**Task prompt**.
The expected output is each line in the data below that includes the string "queue".

_____

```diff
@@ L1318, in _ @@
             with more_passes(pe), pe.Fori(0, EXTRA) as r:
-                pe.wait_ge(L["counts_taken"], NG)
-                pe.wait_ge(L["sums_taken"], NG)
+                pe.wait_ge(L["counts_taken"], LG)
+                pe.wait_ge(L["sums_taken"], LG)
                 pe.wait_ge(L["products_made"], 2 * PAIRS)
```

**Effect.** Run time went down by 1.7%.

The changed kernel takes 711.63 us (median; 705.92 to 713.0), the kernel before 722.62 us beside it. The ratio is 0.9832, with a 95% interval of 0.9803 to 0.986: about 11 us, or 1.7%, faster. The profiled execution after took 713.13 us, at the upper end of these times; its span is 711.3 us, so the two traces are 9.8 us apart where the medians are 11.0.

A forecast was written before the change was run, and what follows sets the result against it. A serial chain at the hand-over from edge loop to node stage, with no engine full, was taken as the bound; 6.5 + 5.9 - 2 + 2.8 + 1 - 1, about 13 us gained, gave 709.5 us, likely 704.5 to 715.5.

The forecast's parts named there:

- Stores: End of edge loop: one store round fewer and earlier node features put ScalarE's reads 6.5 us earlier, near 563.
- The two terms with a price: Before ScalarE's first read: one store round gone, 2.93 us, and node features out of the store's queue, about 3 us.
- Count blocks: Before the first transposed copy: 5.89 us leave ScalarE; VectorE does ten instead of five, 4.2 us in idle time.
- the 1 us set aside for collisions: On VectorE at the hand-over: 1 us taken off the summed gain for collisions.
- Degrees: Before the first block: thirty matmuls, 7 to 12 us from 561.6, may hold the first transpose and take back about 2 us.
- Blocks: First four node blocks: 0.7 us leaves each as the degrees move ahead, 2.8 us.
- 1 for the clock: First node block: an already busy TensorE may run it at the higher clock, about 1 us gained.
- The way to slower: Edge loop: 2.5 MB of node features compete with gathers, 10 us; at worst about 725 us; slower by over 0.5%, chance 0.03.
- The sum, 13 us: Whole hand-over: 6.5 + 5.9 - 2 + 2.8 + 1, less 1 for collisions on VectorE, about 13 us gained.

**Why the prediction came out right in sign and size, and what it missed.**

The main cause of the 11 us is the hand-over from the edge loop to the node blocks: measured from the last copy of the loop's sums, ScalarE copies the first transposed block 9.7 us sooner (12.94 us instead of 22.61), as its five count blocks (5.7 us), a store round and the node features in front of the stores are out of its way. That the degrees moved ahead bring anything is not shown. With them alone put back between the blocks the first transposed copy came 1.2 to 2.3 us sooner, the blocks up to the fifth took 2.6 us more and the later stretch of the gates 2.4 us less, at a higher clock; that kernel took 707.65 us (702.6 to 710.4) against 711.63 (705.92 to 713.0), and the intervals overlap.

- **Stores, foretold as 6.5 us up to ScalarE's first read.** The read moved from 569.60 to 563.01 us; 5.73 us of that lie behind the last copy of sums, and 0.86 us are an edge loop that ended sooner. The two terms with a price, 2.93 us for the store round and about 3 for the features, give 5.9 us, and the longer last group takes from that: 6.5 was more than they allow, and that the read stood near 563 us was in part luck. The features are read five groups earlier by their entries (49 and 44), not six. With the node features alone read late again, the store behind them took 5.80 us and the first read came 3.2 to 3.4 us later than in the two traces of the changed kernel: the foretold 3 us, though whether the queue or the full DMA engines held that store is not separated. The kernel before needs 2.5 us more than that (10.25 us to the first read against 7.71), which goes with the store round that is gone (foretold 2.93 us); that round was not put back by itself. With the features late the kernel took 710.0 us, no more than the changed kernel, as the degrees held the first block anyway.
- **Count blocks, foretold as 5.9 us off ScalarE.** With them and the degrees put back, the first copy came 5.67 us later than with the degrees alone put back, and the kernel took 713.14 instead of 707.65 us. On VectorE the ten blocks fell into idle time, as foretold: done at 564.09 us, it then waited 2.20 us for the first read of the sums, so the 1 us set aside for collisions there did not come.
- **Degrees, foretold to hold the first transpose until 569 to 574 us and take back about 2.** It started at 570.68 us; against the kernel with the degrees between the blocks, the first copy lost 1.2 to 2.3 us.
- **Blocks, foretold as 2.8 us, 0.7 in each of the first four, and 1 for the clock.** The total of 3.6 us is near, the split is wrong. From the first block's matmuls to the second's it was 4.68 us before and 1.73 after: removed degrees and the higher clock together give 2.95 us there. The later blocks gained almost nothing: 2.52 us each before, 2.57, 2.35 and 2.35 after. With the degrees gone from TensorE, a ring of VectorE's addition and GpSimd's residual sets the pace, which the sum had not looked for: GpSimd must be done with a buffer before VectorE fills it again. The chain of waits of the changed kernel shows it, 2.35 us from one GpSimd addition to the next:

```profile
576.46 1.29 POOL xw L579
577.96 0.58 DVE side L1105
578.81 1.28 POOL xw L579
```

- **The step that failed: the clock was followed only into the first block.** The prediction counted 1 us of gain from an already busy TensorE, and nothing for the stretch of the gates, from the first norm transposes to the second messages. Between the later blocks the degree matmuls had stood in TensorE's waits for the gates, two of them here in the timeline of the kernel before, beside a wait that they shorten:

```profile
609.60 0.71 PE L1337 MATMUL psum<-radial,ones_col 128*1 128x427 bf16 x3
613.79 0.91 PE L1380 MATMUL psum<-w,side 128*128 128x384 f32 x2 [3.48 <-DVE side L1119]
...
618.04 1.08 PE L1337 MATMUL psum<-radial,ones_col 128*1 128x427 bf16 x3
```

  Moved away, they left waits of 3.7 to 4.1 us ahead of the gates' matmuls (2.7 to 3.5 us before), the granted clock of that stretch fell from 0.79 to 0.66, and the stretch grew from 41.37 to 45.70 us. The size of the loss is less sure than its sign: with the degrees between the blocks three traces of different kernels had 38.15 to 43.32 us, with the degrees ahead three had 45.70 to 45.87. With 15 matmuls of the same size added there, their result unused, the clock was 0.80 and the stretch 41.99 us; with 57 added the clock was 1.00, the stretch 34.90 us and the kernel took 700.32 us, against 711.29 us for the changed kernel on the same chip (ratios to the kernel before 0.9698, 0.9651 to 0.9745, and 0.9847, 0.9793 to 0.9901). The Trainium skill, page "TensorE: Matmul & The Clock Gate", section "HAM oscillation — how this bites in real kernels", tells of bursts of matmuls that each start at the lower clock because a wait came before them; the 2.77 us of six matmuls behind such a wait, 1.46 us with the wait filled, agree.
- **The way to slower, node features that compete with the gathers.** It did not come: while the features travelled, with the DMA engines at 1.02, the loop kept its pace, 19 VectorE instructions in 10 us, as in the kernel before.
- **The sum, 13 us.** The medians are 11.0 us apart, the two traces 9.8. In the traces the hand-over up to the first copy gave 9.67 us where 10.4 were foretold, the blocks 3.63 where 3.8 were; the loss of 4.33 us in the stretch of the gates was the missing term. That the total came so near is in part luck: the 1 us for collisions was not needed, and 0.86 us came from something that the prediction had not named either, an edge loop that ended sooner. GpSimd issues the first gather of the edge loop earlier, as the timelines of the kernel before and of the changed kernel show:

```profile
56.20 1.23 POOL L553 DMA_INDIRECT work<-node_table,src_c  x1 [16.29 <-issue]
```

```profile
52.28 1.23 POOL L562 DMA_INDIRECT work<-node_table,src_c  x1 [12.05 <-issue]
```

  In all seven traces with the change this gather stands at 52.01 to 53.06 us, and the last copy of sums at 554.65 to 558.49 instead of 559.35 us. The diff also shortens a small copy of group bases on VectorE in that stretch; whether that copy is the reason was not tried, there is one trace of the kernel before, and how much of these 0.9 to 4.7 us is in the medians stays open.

_____

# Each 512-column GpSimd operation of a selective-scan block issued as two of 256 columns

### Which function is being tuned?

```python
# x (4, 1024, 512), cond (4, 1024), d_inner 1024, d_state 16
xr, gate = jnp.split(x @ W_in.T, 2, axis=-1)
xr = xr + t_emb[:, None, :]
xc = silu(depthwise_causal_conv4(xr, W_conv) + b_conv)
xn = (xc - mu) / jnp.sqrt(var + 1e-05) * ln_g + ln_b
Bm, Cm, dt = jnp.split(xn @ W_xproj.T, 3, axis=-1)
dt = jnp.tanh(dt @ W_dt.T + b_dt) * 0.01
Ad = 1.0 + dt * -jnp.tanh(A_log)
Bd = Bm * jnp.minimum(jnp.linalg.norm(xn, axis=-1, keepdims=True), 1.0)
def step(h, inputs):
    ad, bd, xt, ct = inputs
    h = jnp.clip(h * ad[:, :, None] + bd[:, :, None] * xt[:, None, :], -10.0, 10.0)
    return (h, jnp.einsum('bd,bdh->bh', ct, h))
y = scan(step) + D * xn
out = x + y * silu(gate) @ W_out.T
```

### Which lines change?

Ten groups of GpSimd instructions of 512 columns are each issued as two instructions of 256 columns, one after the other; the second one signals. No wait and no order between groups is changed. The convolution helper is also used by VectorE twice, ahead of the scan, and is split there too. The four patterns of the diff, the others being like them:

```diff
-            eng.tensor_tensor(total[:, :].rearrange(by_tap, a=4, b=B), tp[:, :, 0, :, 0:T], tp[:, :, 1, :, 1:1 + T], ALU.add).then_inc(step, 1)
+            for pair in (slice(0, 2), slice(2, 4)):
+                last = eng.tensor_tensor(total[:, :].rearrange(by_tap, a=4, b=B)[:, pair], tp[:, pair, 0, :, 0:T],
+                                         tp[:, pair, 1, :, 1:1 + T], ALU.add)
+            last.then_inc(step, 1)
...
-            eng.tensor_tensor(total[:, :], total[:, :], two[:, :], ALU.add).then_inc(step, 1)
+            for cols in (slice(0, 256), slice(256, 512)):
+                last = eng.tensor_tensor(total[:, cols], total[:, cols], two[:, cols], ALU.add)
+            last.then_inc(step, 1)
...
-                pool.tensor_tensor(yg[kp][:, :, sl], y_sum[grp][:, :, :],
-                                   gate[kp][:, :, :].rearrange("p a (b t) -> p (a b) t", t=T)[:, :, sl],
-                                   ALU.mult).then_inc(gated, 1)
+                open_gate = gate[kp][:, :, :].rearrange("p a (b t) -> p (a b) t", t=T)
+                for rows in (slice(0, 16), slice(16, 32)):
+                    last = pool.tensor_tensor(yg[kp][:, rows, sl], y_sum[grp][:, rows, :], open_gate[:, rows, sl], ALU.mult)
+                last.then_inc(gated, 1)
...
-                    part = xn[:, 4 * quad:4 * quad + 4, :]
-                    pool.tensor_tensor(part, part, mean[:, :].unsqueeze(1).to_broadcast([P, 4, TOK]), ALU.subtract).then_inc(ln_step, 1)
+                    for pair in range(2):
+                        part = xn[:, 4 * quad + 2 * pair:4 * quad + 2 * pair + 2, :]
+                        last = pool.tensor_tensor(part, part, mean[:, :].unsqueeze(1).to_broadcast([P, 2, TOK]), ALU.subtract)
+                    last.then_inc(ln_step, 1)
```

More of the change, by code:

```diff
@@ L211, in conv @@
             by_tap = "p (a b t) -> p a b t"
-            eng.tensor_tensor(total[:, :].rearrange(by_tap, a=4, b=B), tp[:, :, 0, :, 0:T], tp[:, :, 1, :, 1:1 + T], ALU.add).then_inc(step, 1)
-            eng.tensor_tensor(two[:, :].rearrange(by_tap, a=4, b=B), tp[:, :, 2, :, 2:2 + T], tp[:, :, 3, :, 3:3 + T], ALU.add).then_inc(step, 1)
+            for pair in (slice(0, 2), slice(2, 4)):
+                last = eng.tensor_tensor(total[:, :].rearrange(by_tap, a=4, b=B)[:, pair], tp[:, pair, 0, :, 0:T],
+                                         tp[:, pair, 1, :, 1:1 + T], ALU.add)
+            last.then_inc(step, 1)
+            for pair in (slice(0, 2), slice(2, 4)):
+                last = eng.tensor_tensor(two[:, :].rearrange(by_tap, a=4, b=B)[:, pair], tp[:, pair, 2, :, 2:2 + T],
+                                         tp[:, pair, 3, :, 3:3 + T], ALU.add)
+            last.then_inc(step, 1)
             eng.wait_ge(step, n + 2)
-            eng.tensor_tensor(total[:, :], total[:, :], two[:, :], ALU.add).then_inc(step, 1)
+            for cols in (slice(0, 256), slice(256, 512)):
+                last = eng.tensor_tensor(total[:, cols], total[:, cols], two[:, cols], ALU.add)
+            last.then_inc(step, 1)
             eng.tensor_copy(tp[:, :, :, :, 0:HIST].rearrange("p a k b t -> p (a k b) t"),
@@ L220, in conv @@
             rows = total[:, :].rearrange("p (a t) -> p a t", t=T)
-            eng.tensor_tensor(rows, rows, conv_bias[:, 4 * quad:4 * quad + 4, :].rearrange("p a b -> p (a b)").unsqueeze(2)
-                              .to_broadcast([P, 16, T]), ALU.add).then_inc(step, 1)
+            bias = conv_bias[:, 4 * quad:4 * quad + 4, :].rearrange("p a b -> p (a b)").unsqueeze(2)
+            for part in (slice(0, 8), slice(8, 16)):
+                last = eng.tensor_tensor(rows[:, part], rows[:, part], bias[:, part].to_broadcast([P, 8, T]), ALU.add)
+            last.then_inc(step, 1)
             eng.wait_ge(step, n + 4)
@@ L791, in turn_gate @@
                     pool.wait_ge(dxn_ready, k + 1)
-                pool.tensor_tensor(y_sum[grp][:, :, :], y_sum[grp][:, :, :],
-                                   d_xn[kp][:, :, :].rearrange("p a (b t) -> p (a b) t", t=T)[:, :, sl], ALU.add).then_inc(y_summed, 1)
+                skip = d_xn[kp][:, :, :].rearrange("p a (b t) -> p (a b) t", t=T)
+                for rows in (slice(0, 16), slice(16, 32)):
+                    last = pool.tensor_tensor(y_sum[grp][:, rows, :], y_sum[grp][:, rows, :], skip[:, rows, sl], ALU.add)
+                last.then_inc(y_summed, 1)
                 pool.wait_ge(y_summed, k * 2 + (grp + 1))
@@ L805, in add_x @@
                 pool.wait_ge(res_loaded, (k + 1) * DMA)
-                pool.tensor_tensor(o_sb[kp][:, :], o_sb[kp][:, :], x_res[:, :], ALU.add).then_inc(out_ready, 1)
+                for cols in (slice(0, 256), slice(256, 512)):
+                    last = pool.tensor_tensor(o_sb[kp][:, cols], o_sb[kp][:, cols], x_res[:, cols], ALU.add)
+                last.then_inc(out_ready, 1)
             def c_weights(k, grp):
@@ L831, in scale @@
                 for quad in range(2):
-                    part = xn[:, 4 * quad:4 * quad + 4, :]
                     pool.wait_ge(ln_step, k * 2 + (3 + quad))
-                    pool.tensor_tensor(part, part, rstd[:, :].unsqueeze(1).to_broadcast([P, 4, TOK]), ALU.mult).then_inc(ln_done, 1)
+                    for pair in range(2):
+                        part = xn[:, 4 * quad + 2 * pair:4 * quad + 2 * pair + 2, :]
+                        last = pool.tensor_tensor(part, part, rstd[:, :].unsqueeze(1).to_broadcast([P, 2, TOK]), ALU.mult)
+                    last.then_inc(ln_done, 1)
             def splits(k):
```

_____

**Task result**.
- The two terms with a price: Before ScalarE's first read: one store round gone, 2.93 us, and node features out of the store's queue, about 3 us.
- **Stores, foretold as 6.5 us up to ScalarE's first read.** The read moved from 569.60 to 563.01 us; 5.73 us of that lie behind the last copy of sums, and 0.86 us are an edge loop that ended sooner. The two terms with a price, 2.93 us for the store round and about 3 for the features, give 5.9 us, and the longer last group takes from that: 6.5 was more than they allow, and that the read stood near 563 us was in part luck. The features are read five groups earlier by their entries (49 and 44), not six. With the node features alone read late again, the store behind them took 5.80 us and the first read came 3.2 to 3.4 us later than in the two traces of the changed kernel: the foretold 3 us, though whether the queue or the full DMA engines held that store is not separated. The kernel before needs 2.5 us more than that (10.25 us to the first read against 7.71), which goes with the store round that is gone (foretold 2.93 us); that round was not put back by itself. With the features late the kernel took 710.0 us, no more than the changed kernel, as the degrees held the first block anyway.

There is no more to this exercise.